[Stored records]
------------------------------

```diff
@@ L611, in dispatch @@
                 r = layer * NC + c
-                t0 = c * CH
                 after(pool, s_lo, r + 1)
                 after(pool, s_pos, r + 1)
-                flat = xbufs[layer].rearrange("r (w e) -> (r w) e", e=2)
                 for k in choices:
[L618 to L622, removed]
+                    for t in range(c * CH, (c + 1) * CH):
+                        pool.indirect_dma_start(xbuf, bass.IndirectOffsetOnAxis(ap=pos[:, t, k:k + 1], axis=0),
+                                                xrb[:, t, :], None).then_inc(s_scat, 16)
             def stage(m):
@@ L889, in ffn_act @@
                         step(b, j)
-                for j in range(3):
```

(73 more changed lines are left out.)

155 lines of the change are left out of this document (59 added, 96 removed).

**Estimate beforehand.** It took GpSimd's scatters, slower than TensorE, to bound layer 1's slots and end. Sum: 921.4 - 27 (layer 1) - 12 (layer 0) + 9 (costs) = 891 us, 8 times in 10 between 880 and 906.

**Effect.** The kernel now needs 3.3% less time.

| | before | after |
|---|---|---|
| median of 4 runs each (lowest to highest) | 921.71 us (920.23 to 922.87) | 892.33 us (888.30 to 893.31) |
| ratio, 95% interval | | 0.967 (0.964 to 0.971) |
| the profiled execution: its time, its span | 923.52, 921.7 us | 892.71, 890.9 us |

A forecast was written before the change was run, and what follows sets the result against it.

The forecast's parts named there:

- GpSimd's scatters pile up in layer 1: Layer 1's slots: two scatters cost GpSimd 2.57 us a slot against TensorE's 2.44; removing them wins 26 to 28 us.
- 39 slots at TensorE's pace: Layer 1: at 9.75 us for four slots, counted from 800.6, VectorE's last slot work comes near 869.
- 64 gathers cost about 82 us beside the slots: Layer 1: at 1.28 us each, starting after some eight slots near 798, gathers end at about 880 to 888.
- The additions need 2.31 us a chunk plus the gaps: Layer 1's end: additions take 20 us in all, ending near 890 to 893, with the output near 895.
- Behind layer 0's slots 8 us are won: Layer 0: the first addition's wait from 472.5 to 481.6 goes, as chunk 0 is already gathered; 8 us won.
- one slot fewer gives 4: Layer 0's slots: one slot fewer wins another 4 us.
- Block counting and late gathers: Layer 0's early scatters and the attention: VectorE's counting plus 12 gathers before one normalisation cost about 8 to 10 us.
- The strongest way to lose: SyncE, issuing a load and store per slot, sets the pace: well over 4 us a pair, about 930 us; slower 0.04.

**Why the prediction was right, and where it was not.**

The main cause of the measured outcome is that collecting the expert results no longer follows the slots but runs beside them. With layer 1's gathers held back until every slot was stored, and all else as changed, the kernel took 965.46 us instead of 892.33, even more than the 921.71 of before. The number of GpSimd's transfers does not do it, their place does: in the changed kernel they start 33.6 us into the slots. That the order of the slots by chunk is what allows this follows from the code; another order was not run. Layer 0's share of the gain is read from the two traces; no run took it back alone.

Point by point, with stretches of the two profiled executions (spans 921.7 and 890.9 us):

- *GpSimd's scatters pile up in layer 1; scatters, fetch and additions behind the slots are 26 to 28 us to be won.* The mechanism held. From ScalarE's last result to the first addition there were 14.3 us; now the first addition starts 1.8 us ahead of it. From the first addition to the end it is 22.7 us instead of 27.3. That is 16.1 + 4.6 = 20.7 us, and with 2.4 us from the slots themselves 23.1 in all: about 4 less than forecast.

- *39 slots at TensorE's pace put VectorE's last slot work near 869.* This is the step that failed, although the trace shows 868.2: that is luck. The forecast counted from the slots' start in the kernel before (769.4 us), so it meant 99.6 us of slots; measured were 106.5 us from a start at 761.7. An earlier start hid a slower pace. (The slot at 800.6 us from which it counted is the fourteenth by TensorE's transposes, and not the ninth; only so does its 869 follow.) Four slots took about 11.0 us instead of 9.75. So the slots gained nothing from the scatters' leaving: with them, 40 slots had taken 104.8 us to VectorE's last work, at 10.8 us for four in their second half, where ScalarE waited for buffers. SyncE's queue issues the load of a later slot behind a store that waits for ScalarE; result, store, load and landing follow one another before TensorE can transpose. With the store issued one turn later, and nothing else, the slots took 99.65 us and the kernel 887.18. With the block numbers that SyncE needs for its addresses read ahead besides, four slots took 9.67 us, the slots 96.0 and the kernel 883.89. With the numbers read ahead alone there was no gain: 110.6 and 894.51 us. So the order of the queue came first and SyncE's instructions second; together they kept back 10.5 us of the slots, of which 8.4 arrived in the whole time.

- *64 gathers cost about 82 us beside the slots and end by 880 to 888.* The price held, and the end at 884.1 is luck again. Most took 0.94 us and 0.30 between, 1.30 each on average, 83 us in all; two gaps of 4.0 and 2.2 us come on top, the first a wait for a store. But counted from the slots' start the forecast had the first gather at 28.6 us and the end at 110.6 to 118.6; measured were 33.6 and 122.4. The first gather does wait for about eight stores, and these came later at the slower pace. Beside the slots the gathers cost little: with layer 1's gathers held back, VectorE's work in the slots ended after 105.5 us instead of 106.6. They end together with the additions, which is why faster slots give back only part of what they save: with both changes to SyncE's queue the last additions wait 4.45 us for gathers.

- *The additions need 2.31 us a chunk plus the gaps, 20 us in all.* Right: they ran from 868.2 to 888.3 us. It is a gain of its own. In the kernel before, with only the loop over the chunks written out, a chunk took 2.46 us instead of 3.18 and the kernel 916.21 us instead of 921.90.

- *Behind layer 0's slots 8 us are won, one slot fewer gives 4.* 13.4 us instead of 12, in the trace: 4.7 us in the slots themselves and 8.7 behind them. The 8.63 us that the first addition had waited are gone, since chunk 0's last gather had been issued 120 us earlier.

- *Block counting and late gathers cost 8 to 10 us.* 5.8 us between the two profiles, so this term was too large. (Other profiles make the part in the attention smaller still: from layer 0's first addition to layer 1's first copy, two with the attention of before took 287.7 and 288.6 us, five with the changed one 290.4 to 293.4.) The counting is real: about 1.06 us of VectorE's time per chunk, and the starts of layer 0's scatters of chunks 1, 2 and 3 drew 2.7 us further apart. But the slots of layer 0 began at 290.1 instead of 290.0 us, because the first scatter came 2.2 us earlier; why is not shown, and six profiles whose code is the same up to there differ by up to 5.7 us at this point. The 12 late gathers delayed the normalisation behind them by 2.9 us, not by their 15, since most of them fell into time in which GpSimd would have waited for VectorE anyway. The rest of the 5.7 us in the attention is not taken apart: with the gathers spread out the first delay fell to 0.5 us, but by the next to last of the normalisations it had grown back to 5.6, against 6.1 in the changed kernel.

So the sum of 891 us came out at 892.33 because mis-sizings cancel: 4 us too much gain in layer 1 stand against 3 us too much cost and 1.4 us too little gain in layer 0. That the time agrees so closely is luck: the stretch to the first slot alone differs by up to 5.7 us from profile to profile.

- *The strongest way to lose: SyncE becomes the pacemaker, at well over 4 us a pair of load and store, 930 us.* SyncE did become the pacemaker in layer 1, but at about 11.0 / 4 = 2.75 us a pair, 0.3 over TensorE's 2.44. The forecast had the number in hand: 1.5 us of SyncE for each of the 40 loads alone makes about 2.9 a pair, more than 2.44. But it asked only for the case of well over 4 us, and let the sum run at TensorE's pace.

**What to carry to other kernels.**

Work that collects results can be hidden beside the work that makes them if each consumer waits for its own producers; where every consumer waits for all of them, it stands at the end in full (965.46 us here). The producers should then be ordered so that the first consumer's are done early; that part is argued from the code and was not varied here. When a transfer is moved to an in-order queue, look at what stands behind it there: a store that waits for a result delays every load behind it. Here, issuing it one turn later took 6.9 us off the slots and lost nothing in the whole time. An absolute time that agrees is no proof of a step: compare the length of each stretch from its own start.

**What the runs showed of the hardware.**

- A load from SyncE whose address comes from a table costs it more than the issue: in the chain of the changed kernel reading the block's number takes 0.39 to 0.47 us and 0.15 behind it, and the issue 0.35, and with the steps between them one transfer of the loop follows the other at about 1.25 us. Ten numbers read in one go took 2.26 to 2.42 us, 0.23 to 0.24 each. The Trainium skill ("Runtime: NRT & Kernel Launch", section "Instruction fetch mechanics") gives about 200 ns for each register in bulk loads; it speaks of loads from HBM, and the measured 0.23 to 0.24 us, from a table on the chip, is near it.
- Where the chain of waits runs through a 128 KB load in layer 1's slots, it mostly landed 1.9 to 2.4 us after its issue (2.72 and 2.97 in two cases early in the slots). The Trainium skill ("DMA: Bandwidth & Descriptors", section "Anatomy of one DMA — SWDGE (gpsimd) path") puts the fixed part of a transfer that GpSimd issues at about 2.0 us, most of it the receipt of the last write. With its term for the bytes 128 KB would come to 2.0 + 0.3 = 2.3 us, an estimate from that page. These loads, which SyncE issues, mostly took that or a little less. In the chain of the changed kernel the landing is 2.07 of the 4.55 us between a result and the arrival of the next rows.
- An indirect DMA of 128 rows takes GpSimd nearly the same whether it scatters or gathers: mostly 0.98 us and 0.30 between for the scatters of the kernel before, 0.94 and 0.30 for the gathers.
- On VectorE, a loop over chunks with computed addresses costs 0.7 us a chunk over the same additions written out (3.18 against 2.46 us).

------------------------------

* [WHAT IS EXPECTED]:
Check each line above for the string "section" and show the ones that have it.

* [ANSWER BOX]:
- A load from SyncE whose address comes from a table costs it more than the issue: in the chain of the changed kernel reading the block's number takes 0.39 to 0.47 us and 0.15 behind it, and the issue 0.35, and with the steps between them one transfer of the loop follows the other at about 1.25 us. Ten numbers read in one go took 2.26 to 2.42 us, 0.23 to 0.24 each. The Trainium skill ("Runtime: NRT & Kernel Launch", section "Instruction fetch mechanics") gives about 200 ns for each register in bulk loads; it speaks of loads from HBM, and the measured 0.23 to 0.24 us, from a table on the chip, is near it.
- Where the chain of waits runs through a 128 KB load in layer 1's slots, it mostly landed 1.9 to 2.4 us after its issue (2.72 and 2.97 in two cases early in the slots). The Trainium skill ("DMA: Bandwidth & Descriptors", section "Anatomy of one DMA — SWDGE (gpsimd) path") puts the fixed part of a transfer that GpSimd issues at about 2.0 us, most of it the receipt of the last write. With its term for the bytes 128 KB would come to 2.0 + 0.3 = 2.3 us, an estimate from that page. These loads, which SyncE issues, mostly took that or a little less. In the chain of the changed kernel the landing is 2.07 of the 4.55 us between a result and the arrival of the next rows.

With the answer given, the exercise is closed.